Mana me explicou essa ação após o incidente: “Um idiota não pode julgar se alguém é idiota. Então, ao invés de responder sem sentido, fiz o que um idiota faria.” Claro, essa é a parte lógica. A outra razão pela qual ela fez isso, tenho certeza de que você já entende.
Infelizmente, no momento do incidente, Mana e A-ko não estavam sozinhas. Havia algumas pessoas assistindo. Pessoas que, por passarem tanto tempo perto de Mana, entendiam o outro significado de suas ações. São as mesmas que me contaram a história do incidente.
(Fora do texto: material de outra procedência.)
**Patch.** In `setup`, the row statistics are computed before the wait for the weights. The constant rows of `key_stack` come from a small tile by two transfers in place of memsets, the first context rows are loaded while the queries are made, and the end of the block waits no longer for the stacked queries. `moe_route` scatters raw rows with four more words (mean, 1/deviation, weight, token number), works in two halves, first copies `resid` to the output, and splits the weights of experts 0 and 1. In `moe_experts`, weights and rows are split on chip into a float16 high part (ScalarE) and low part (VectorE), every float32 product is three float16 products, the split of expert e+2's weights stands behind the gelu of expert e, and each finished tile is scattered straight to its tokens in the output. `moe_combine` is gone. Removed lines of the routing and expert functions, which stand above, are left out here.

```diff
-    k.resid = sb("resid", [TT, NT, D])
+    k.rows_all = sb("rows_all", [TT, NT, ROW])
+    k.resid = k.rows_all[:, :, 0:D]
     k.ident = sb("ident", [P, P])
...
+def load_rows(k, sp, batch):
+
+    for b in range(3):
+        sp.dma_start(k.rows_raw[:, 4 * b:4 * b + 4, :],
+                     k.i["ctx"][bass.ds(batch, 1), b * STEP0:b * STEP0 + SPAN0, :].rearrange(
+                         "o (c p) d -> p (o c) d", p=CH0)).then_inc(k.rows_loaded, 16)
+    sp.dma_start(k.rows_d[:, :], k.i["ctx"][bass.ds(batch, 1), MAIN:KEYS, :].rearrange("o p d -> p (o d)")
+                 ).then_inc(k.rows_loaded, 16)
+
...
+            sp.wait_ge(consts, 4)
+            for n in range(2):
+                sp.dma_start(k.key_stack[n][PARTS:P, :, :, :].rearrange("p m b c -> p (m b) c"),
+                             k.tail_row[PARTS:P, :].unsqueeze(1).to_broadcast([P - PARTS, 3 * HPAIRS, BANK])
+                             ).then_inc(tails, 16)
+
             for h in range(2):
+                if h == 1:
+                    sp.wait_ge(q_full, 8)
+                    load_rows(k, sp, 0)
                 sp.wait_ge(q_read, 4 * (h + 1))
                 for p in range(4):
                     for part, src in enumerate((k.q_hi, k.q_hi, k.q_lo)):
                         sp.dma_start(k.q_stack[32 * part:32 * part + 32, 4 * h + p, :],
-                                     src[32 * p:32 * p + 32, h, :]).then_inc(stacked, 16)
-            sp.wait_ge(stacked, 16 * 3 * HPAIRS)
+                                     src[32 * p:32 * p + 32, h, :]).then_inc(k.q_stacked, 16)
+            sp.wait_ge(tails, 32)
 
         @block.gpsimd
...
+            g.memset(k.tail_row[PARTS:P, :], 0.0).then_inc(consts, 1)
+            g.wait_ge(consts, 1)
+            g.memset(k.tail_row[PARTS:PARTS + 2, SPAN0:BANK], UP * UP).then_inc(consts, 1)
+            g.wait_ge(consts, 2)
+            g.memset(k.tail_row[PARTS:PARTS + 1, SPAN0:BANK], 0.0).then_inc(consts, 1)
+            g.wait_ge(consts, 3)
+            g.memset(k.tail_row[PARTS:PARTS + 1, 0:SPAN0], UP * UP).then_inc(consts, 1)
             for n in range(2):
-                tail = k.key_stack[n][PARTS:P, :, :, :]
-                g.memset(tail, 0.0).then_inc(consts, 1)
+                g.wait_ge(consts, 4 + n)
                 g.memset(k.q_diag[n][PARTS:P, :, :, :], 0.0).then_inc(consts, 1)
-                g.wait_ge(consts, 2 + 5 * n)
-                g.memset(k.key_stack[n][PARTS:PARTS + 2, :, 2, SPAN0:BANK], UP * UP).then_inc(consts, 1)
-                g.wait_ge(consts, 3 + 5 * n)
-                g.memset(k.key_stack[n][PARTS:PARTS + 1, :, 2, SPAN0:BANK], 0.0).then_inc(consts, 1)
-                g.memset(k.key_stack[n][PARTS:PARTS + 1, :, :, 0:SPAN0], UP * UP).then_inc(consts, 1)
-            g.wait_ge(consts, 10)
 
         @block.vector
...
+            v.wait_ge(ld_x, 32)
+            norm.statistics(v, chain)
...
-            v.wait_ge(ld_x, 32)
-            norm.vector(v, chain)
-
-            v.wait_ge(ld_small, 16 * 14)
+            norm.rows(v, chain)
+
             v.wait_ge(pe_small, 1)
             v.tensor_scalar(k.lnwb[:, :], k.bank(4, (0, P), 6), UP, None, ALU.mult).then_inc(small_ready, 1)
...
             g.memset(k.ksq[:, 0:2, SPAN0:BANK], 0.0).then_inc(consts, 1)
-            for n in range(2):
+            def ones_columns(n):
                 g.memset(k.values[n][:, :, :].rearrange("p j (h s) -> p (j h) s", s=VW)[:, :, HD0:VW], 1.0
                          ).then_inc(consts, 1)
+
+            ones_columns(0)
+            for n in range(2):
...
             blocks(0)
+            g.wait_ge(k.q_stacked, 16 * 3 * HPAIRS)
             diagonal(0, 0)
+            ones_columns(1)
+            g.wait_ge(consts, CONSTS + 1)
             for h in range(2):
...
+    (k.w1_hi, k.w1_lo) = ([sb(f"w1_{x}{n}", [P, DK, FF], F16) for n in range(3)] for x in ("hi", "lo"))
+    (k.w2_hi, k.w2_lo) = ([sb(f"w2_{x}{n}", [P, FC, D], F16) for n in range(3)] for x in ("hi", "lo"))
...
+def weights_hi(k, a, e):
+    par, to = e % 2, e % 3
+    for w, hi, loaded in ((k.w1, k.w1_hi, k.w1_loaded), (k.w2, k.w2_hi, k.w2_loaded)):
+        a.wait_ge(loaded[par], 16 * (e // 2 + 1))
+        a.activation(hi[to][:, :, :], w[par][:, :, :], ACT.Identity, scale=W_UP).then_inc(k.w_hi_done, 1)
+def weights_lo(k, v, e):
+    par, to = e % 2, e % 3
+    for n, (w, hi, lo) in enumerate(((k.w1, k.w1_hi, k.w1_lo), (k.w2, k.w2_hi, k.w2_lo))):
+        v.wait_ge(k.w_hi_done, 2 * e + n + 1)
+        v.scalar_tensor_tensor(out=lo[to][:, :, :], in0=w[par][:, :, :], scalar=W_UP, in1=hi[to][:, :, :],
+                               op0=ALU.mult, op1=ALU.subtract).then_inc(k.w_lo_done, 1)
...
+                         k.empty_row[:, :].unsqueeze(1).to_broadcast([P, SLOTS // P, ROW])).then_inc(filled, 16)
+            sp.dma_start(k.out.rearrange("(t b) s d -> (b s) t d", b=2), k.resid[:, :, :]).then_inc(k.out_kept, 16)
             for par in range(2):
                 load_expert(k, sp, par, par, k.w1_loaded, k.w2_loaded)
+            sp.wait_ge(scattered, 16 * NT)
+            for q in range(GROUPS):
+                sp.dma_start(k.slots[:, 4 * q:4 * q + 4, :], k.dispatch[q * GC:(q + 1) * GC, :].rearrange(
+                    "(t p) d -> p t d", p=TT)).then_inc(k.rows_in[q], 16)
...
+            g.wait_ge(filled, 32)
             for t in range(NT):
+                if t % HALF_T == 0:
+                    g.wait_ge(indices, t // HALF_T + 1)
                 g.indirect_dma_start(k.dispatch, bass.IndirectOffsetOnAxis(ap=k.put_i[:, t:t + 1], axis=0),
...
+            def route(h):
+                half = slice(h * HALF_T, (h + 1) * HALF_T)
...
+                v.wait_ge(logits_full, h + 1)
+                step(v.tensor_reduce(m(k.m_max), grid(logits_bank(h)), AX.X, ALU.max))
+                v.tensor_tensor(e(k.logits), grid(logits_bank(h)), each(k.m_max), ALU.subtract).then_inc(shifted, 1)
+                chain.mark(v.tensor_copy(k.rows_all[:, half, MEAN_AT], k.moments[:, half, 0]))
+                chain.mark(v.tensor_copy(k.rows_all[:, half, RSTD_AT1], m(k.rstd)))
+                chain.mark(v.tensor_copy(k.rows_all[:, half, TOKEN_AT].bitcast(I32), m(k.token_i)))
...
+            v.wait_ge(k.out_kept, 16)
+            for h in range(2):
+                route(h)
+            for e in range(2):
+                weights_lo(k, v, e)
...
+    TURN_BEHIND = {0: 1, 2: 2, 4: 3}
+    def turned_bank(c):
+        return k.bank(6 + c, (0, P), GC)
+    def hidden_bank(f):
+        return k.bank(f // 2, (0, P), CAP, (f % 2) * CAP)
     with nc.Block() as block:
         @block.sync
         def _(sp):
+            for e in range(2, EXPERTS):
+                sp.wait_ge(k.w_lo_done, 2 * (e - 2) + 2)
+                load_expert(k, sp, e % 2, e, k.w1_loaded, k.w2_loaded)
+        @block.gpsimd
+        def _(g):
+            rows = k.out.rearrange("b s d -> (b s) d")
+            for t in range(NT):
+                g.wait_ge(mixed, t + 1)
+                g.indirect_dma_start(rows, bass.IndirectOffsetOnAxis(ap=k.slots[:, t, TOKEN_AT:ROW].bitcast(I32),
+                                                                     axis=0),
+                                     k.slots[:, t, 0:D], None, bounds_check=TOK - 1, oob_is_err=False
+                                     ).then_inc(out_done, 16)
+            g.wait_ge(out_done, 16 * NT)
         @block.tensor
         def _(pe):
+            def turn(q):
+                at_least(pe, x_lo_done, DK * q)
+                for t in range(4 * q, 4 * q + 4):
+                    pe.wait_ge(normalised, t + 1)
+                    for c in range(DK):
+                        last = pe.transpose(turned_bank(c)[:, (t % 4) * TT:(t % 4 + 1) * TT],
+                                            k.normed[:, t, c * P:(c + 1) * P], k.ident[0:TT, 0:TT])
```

O público provavelmente avisou A-ko sobre a outra razão da ação de Mana. Claro, silenciosamente, apenas com olhares e expressões. E assim, A-ko não se preocupou em responder com palavras. Ela chutou violentamente uma mesa, fazendo Mana cair no chão. A-ko foi suspensa.
A-ko não era do tipo violento. Simplesmente teve azar naquele dia por ter falado com Mana. Mana deve eliminar palavras desagradáveis. Para isso, ela não tem medo nem receio dos métodos que usa. Absolutamente nenhum. Eu experimentei isso pessoalmente.
*
Essa explicação levou mais tempo do que eu pensava. Minhas desculpas. Falta só um pouco: é que quando você começa a falar desse jeito, as coisas se alongam.
Ainda assim, daqui em diante, espero que me perdoe mesmo que fique longo. A partir de agora, não vou falar de boatos ou relatos de terceiros, será minha experiência pessoal.
— Por que é errado matar pessoas?
Mana desviou o olhar por um momento e respondeu:
— Você. Quem você quer matar?
Foi a primeira vez. Minha primeira vez experimentando o “Você” de Mana.
Um ano depois do incidente do estojo de lápis.
Era a primavera em que passamos para o terceiro ano do ensino médio. Eu já estava interessado em Mana há algum tempo.
Digo isso, mas não é o tipo de interesse que você pensa, entenda. Infelizmente, atração pelo mesmo sexo não é algo que eu possa compreender pessoalmente. Não tenho capacidade de me relacionar com esses sentimentos.
Digo isso, mas não é o tipo de interesse que você pensa, entenda. Infelizmente, atração pelo mesmo sexo não é algo que eu possa compreender pessoalmente. Não tenho capacidade de me relacionar com esses sentimentos.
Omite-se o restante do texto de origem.